Is This Really How The School Year Will End?

As I sit in my empty classroom this afternoon, the craziness of these past fourteen months has, for some unknown reason, been wrapped into this “thing” that I cannot seem to let go:  I am planning lessons for the last week of school.

I am in disbelief that I am actually planning lessons.

I know that I have written that sentence more than once. Please indulge me. I don’t know what is wrong with me. Could it be that this entire year, in all of its oddity, has finally crystallized into something that I can put into words? Perhaps. When people (not classroom teachers) ask me what teaching high school mathematics has been like these past fourteen months, I usually just say, “It is hard,” and leave it there. However, for some reason, today I am just fixated on these lesson plans. I almost feel like one of my students who struggles to “move on” from something that may seem trivial to many. I can think of one of my current students choosing not to submit a four problem assignment because he could not “get the right answer” for problem one.

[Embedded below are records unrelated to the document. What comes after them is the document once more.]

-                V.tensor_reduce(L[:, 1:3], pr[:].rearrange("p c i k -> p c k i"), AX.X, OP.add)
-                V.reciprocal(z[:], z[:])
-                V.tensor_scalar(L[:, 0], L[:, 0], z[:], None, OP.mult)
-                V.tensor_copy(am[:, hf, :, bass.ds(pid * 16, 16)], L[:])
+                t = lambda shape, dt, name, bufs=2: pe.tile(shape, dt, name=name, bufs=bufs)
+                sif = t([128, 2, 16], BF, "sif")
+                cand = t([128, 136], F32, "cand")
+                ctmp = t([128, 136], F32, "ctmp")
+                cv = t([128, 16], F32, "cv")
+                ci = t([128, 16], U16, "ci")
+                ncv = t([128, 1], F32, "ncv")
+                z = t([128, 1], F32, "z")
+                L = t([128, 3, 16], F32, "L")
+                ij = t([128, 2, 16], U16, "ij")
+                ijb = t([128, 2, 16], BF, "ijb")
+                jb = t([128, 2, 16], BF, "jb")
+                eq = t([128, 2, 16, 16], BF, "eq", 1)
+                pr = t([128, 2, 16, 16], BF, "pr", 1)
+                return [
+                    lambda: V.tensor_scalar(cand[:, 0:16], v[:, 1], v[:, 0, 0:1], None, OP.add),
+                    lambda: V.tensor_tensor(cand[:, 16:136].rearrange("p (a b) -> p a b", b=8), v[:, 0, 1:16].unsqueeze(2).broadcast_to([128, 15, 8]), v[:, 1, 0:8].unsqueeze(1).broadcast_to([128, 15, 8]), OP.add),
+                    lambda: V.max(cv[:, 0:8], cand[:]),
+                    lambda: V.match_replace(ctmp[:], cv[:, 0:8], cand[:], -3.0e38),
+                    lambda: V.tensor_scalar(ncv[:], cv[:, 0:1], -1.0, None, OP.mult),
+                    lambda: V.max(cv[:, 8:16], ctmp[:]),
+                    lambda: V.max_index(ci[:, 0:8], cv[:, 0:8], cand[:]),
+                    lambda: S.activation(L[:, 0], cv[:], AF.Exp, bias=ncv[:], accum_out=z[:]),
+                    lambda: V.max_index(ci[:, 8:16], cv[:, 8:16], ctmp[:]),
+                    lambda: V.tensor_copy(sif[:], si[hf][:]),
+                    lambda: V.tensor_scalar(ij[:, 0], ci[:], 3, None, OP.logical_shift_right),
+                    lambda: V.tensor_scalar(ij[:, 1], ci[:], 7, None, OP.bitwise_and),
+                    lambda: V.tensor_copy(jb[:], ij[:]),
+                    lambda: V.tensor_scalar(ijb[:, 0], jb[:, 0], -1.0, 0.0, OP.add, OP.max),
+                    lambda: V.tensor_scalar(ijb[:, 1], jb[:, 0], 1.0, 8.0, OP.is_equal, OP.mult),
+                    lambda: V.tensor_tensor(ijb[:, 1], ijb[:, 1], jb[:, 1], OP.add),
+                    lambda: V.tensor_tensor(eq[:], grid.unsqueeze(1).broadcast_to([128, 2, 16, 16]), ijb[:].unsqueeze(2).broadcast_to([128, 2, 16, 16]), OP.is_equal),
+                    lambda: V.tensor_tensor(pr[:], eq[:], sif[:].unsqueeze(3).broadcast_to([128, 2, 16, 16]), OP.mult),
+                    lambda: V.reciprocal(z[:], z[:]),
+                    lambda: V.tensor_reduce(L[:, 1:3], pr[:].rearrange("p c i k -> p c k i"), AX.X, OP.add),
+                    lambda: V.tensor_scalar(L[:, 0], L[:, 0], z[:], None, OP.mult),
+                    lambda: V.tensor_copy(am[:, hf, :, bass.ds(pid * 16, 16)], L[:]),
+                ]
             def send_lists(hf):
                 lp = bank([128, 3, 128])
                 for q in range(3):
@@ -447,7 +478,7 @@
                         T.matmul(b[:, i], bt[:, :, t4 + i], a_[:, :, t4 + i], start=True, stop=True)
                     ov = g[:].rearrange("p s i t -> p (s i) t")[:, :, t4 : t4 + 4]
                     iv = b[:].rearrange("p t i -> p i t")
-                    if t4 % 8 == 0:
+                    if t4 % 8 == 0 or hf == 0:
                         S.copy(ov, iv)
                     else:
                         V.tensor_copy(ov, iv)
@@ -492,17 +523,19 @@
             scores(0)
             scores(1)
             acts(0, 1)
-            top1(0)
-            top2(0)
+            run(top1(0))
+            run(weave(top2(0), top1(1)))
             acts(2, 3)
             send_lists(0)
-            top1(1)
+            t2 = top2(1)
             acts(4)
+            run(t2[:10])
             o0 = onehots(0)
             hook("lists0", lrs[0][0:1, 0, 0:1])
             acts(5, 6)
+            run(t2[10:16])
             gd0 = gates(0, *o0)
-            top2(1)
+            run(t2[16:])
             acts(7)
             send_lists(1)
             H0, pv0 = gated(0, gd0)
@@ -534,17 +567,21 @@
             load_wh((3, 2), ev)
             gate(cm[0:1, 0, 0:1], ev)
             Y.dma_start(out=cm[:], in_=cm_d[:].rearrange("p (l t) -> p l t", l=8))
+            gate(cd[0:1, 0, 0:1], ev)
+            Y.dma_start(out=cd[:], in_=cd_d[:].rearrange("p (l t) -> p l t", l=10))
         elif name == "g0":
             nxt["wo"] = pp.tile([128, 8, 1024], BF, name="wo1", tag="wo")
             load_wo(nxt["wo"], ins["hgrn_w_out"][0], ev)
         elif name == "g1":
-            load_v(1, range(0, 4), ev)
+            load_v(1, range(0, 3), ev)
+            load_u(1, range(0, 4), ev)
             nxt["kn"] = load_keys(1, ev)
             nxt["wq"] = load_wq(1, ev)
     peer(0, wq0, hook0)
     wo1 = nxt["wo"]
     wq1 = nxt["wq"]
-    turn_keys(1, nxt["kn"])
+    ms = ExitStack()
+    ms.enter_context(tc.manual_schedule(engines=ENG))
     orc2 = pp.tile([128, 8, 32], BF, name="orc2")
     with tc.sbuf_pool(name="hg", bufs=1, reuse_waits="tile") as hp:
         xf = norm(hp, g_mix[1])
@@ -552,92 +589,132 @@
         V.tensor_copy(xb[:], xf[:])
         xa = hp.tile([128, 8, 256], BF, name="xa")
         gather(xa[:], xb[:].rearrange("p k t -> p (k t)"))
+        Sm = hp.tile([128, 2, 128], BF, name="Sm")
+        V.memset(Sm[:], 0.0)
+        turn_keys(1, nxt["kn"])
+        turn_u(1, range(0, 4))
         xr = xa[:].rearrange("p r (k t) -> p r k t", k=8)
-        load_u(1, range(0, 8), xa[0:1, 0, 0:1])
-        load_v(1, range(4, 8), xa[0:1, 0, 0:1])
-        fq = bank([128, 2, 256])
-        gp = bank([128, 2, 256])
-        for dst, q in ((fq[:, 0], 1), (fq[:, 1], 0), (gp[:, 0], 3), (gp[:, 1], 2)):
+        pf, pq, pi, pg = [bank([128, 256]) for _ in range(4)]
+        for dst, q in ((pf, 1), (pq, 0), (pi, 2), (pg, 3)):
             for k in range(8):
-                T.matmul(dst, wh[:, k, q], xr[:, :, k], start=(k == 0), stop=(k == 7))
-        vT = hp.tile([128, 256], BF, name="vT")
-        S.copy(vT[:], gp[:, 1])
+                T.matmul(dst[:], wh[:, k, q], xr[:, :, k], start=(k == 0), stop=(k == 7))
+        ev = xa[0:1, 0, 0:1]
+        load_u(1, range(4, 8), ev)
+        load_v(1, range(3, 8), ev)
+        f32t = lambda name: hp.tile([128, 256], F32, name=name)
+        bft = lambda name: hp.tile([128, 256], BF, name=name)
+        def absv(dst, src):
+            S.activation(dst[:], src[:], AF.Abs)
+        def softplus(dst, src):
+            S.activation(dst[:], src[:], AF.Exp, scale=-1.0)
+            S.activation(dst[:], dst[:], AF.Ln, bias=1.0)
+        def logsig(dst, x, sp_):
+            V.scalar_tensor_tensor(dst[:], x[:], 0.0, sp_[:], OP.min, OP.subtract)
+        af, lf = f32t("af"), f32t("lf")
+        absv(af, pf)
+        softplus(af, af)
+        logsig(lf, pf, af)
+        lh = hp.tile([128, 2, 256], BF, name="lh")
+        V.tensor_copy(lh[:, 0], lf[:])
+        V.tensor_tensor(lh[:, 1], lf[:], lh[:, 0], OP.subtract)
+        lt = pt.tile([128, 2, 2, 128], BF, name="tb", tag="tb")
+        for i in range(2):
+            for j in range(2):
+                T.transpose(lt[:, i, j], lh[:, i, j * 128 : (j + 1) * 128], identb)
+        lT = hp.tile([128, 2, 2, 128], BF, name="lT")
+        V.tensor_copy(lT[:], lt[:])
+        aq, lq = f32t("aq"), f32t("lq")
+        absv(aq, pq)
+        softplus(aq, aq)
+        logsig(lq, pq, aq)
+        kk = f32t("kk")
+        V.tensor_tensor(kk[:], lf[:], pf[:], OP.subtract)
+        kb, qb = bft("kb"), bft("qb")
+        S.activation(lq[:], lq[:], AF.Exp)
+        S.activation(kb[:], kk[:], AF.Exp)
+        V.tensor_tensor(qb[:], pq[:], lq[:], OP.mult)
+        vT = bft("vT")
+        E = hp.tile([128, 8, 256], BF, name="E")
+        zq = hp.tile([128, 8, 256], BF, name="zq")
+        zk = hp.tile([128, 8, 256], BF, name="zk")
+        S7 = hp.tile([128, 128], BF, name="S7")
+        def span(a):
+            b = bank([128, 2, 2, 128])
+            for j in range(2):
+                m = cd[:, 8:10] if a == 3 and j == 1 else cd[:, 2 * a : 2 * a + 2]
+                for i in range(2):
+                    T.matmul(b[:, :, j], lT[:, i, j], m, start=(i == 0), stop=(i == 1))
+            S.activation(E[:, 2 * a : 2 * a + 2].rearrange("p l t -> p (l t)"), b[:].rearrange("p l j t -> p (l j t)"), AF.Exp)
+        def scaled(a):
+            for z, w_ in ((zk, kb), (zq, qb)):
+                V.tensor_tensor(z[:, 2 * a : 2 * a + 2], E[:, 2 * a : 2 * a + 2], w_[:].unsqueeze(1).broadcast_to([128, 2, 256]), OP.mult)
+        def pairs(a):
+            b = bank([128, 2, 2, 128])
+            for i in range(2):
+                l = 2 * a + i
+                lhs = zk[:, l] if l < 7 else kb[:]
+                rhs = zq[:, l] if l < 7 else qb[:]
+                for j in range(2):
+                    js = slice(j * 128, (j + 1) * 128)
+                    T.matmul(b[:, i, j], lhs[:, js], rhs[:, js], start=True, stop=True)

Never before have I been expected to deliver new instruction the last week of school. I am not really sure what I am expected to do. What I do know is that I cannot just sit with ten teenagers in front of me and fifteen in the virtual world, doing nothing. Even if these “last week of school” lesson plans are full of Google “How did this year work out for you?” Jamboards and relationship building activities, I am still working on lesson plans!!!

Until March 2020, the last week of school involved: tweaking, copying, administering and grading final exams, collecting textbooks, looking for missing calculators, saying goodbye to students, packing up my classroom – trying to purge some of my junk in an effort to slow down my transition to “teacher pack-rat.”  I can remember looking with a little bit of envy at my colleagues who could accurately assess their content with a lengthy multiple choice exam. Those colleagues did not really have to grade the final exams.  I can remember the mixed feelings I felt as I said goodbye to “my kids” from all of the classes. I would try to get my mind ready for any end of the year Professional Development, check-off lists, summer contact information requests, navigating District summer PDs, planning lunches with colleagues before we were too far removed from our lives at school to remember that we wanted to see each other. I can think of all of the “stuff” I would try to pack into my tiny classroom closet:  fans, cords, an electric hole-puncher, SmartBoard pens, and teacher editions of textbooks.  I can think of how I felt when a student would run into the room on the last teacher day, out of breath, to turn in the textbook before an obligation was submitted. I can remember turning off the lights to my classroom and walking down the hall, ready to leave my classroom keys in the office for the summer.

But on this day, all I can think about is that I am working on lesson plans for the last week of school.

I imagine that many of those end of the year activities will occur this year. But how will it feel? This quasi-normal hybrid teaching life is odd, to say the least. I can hear lyrics to a song from the Broadway show “Hamilton” in my mind…."The world turned upside down….”  And it has been. Since March 2020, everything involved with the art of “teaching” is different somehow. I could probably write a book about that – from my perspective.  I am sure that my colleagues all over the world have their own stories.

There are threads of normalcy in this madness, to be sure. Students will make sure that I feel that. Many students will bounce into the room – happy to see me – and I can’t help but feel a little lighter when I am around them. Seeing their eyes shining above the masks or the tops of their heads in the Zoom rectangles are what make this strangeness actually livable. A senior stopped in to see me today. The prom was last weekend. I started to think about graduation.  What will it be like to attend graduation out in the stadium? How will it feel to bid farewell to the rest of the students at the end of next week? How do you say goodbye through a computer screen?

All of these are fascinating questions.  And all of these questions are racing through my mind.  The joy and sadness of the end of any typical school year creeps into my thoughts.  Then, like clockwork, my mind creeps back to:

I am working on lesson plans for the last week of school…..

Mary E. Pinkston has been a math educator for twenty-nine years in the Brandywine School District in Wilmington, Delaware.  Mary has served on the executive boards of the Brandywine Education Association, the Delaware Council of Teachers of Mathematics, and the Delaware Professional Standards Board. A National Board Certified Teacher, Mary was the 2010 Delaware State Teacher of the Year, 2011 Presidential Awardee for Excellence in Science and Mathematics Education (Math), 2011 NEA Foundation Global Fellow and an NEA Foundation Awards for Teaching Excellence semifinalist. Mary also enjoys time with her church family, and involvement in several service organizations most notably, Delta Sigma Theta Sorority, Inc.